Records from a dataset

* * * *

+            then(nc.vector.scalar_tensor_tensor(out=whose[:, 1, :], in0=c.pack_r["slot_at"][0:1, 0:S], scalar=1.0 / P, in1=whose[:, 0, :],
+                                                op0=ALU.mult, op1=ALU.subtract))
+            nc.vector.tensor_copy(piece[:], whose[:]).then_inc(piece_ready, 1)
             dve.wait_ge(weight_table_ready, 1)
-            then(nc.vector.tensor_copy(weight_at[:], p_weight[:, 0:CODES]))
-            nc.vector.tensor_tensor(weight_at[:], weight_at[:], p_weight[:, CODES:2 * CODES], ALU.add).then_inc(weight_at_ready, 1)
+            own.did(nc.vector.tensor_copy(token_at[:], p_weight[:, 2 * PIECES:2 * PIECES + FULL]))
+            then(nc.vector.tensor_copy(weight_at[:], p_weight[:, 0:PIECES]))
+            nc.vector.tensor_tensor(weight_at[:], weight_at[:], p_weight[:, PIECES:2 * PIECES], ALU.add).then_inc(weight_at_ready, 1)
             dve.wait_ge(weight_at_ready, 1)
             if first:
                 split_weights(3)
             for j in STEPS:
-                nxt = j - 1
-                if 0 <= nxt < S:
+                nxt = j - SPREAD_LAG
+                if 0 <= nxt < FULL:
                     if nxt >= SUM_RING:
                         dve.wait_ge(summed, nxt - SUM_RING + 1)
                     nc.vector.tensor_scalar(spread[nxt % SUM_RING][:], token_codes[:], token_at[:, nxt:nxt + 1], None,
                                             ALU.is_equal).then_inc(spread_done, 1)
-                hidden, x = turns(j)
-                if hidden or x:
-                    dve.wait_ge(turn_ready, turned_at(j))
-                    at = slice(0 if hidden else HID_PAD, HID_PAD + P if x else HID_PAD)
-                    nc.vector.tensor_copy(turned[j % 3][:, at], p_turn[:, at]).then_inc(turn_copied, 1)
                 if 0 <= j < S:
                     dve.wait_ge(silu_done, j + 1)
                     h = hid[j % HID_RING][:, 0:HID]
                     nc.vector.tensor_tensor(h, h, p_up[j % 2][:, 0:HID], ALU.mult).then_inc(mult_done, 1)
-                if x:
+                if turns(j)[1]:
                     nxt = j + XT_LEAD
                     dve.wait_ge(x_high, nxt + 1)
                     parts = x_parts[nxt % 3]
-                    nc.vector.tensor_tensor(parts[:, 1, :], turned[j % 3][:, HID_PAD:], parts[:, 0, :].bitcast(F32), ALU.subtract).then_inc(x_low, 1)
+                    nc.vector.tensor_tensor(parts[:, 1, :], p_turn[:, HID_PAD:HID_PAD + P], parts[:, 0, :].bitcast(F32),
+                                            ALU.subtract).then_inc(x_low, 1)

* * * *

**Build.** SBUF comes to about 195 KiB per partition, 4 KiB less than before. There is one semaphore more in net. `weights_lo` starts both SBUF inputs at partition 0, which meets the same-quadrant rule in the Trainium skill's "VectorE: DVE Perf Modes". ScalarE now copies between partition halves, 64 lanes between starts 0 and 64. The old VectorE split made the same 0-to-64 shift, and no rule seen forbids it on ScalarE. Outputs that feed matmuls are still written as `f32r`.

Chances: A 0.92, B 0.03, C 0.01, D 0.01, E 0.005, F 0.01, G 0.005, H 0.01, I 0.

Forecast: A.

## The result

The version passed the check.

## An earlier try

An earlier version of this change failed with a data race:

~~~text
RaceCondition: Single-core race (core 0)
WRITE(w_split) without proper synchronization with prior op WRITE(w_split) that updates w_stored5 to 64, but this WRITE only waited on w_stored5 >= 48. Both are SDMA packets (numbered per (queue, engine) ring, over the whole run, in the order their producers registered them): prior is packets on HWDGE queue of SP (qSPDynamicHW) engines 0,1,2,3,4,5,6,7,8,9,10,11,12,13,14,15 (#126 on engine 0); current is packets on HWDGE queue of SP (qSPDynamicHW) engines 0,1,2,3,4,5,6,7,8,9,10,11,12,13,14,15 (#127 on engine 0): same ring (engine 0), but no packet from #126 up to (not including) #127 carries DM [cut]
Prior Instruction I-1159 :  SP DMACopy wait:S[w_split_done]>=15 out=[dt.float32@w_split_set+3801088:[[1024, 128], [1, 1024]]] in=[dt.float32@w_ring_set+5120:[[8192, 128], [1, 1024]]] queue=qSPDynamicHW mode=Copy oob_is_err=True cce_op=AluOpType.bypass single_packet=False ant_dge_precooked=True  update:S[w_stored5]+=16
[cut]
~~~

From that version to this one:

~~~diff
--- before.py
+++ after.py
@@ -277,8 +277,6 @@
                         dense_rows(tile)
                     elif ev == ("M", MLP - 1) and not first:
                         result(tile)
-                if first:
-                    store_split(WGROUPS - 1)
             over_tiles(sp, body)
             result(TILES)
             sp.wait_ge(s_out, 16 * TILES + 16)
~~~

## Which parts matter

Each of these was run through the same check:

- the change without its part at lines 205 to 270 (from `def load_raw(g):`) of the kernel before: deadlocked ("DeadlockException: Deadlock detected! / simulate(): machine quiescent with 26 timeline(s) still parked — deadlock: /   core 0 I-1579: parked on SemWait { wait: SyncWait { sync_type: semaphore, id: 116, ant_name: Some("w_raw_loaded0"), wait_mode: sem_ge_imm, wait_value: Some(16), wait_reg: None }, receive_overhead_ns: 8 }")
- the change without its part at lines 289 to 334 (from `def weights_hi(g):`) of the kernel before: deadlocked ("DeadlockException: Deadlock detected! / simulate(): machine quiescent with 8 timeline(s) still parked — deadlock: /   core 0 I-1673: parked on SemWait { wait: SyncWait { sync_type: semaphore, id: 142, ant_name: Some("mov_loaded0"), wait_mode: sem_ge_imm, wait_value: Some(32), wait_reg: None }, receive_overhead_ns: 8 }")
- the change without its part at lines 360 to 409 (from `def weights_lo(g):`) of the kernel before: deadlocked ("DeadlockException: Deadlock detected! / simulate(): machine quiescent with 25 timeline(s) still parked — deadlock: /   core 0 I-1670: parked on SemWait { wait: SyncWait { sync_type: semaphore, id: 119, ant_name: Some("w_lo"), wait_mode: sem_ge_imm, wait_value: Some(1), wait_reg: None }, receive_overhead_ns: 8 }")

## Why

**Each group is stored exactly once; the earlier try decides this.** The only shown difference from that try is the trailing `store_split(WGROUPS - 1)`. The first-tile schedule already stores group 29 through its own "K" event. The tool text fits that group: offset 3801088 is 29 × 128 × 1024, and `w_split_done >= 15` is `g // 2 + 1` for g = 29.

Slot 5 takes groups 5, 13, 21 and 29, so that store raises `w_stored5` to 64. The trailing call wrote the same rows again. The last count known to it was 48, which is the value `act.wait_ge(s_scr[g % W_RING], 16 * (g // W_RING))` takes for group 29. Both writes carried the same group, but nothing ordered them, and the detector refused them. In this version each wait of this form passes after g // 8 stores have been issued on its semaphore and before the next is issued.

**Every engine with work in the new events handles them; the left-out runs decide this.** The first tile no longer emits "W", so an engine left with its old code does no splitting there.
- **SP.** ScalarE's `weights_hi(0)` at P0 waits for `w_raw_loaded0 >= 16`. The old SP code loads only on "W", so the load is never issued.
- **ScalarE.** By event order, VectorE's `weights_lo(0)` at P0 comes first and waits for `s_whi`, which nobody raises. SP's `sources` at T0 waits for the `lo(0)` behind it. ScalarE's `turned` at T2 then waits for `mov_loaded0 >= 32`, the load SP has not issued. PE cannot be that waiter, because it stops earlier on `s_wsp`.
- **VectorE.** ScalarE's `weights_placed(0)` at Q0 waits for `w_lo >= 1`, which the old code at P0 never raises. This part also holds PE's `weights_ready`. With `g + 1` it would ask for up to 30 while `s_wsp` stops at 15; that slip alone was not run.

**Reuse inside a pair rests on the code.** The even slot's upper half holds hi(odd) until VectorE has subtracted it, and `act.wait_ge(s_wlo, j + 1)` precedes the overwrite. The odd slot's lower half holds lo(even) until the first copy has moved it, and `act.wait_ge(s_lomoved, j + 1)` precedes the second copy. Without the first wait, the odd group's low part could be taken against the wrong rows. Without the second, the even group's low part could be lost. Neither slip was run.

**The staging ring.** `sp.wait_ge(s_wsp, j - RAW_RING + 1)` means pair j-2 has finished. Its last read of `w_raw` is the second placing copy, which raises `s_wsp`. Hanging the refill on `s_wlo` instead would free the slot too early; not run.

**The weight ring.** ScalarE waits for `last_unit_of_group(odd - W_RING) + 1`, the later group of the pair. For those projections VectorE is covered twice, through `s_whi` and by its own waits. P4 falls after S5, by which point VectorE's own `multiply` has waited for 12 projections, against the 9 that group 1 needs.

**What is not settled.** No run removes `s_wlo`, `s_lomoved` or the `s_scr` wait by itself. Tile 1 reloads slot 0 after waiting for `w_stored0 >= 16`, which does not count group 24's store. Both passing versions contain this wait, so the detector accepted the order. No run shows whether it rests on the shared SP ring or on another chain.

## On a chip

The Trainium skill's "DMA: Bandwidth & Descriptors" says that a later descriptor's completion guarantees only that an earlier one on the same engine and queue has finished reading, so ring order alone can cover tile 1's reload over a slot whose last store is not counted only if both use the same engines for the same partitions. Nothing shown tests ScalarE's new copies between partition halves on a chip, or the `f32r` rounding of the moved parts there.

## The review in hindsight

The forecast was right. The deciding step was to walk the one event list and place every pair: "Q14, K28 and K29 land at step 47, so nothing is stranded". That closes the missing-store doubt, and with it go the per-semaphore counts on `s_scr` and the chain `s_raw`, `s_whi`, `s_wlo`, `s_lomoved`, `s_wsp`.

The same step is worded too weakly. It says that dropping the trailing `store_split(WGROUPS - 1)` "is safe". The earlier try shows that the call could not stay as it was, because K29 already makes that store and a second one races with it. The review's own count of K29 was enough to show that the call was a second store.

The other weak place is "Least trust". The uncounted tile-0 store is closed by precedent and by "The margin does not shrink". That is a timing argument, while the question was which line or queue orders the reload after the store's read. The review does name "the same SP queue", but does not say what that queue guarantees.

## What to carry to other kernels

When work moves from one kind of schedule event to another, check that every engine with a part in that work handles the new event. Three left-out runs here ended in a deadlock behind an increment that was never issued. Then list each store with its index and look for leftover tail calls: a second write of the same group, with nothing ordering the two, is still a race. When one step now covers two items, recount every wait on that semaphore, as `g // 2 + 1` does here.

* * * *

> [WORK REQUEST] Please give again the lines above between the line holding "0:S], scalar=1.0 /" and the line holding "dve.wait_ge(weight_table_ready, 1)", inclusive, exactly as they are and with nothing added.

> [SOLUTION TO THIS EXERCISE]
+            then(nc.vector.scalar_tensor_tensor(out=whose[:, 1, :], in0=c.pack_r["slot_at"][0:1, 0:S], scalar=1.0 / P, in1=whose[:, 0, :],
+                                                op0=ALU.mult, op1=ALU.subtract))
+            nc.vector.tensor_copy(piece[:], whose[:]).then_inc(piece_ready, 1)
             dve.wait_ge(weight_table_ready, 1)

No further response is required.